Cupping the bit of precious metal in her hand she scanned the darkening woods. Who had exchanged the obsidian for gold since she was here two days ago? Her earlier sense that the cabin was haunted came back in a rush, but rather than hurry away she turned to face the ruin. Ghosts don’t put rocks in cans. If she let herself be senselessly frightened by one site in the canyon, the uneasiness might spread and then what would become of her summer?
She moved to the center of the clearing where the light was better, and studied the little rock. Was this dirty yellow mineral really the cause of gold fever, of land rushes, claim jumps, even murders? Had her uncle really spent a lifetime pursuing such dull rocks? She shook her head. The pebble would not have caught her eye in a streambed. Other stones were prettier, the deep reds and turquoises, even the peachy orange of certain quartz appealed to her more than this oddly fake-looking gold. It stirred no avarice. What would it be worth? Very little, obviously, or it would not have been left in the can—by Skipper Dooley as a joke? Of course. He had driven up the creek after she told him about the tobacco can.
A few moments of hunting about turned up an ornamental hinge that had fallen off the old hutch in the cabin. She washed it in the creek, dried it on her shirt and pushed it into the tobacco can along with the nugget, then carefully closed the fragile lid.
Chapter Seven
Stars were showing when Skipper came bouncing down the road on the quad with Cayuse sitting tall on the seat behind him. He pulled into the dooryard where Neva sat on the chopping block drinking mint tea and looking at the blue-black sky.
“Hey, Walkie-Talkie,” he boomed. Cayuse jumped down and ran to Neva.
“Walkie-Talkie?” Neva laid a tentative hand on the dog’s head.
Skipper half sat against the quad seat and folded his arms across
his chest. “You walk like a champ and talk like a champ, and there you have it. It’s a compliment, in case you’re wondering. Somebody was out here looking for you today.”
“No one knows I’m here.”
“Well, this Forest Service squimp was in no doubt about it.”
“Did he say why he wanted to see me?”
“Not a clue, but you can bet it’s bad news. He said he’d be back tomorrow. If I was you I’d take a long walk, starting at sun-up. What you don’t know, they can’t get you for.”
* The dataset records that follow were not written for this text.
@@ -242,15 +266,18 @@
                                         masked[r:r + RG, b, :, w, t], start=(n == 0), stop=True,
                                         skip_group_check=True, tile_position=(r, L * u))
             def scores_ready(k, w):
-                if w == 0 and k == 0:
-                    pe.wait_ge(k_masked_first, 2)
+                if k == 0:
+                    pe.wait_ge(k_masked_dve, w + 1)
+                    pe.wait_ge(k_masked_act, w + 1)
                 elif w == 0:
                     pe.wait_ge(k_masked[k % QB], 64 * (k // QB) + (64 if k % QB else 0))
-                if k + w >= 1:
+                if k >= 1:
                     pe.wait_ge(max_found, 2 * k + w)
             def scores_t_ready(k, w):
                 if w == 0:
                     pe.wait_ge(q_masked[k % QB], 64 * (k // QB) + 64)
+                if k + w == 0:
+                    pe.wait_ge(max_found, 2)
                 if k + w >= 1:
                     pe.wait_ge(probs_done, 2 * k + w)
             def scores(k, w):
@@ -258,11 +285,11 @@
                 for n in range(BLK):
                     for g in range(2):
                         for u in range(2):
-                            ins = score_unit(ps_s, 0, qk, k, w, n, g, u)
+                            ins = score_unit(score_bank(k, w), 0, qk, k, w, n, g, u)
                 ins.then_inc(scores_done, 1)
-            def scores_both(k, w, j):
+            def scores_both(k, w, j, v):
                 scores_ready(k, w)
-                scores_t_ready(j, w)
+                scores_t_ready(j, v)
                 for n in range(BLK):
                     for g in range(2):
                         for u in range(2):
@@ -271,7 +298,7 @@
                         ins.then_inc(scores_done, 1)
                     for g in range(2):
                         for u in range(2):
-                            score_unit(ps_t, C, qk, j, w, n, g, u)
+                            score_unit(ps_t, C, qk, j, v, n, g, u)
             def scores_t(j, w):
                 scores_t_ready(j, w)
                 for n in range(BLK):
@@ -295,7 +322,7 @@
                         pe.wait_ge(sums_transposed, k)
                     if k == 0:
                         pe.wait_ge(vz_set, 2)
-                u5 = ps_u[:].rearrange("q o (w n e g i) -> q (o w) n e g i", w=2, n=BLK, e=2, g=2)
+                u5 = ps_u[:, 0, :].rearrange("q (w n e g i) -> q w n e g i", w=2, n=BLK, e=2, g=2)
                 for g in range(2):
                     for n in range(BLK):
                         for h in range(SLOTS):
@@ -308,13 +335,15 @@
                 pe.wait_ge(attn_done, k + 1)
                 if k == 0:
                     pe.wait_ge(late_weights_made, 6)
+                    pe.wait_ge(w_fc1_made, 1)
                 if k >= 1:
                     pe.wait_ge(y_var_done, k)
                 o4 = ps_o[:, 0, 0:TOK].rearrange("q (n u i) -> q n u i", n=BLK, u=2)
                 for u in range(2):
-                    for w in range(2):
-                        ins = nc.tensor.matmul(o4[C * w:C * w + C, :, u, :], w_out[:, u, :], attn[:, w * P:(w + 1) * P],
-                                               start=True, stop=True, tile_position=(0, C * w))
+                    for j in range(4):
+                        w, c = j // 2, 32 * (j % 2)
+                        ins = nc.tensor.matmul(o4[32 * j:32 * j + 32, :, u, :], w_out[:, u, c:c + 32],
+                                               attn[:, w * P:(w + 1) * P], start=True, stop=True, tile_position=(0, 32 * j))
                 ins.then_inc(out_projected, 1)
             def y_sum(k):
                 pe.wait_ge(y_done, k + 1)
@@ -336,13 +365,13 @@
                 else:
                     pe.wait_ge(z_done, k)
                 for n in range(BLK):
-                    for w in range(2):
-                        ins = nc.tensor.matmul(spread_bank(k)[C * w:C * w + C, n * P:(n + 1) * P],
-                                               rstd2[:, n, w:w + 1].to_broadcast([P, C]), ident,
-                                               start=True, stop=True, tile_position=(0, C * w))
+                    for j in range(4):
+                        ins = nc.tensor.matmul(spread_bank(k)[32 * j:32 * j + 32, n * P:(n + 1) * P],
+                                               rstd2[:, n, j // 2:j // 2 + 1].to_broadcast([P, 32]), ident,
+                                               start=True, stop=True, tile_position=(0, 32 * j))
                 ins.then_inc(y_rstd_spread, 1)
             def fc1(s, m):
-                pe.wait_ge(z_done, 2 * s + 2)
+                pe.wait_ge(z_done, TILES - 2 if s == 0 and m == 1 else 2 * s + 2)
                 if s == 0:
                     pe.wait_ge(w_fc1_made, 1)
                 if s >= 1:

“I’m sure there’s no problem, Skipper.”
“Don’t count on it.”
“They probably just have to keep tabs on people staying in the national forest. Could you eat some beans and rice?”
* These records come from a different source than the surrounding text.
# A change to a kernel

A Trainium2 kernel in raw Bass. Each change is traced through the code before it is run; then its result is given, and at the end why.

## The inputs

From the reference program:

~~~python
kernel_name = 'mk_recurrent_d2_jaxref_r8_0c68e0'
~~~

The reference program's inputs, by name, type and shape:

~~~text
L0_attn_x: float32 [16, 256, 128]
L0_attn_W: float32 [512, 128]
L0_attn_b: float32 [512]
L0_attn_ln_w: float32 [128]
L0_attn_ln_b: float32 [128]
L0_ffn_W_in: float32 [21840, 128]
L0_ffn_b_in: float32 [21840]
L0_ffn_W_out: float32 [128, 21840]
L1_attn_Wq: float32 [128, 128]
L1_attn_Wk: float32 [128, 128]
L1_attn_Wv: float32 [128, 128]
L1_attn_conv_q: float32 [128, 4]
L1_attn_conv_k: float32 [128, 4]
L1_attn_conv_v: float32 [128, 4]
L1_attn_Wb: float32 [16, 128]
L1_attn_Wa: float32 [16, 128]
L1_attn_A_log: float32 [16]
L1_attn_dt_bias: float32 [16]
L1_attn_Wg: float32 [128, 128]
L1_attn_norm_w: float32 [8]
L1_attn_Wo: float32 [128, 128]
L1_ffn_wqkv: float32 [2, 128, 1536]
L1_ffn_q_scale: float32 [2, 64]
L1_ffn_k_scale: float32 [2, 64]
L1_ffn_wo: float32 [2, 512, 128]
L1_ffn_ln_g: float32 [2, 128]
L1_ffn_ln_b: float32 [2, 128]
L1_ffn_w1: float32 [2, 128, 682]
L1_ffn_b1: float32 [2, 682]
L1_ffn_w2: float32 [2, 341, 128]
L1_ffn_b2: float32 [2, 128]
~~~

“I ate at Sumpter, and anyway Cayuse and me are pretty tired. I like to hit the sack by dark when I’m out here. I sleep like I’m dead. And that’s an interesting thing—how come nobody wants to die but there’s nothing better than sleeping like you’re dead? Answer me that one.”
***
All the following day Neva waited around the cabin for the ranger to return. She split wood, cleaned the lamp chimneys, wrote a letter to Ethan as well as an extra long entry in her journal, watched birds, read, heated water on the wood stove and washed her hair outside in the galvanized laundry tub. At last, restless and satisfied that he wouldn’t show up today, she left the cabin in late afternoon following the trail along the main branch of the creek. When she reached the point where it crossed Billie Creek Road, the sun had already dropped below the ridge, throwing the canyon bottom into shadow. Rather than return through the woods, she turned left down the road. The distance was longer in miles because the road followed the contours of the canyon’s sloping wall, but it would be lighter up here, with views of the other side of the canyon and the distant ridges to the south of the Dry River.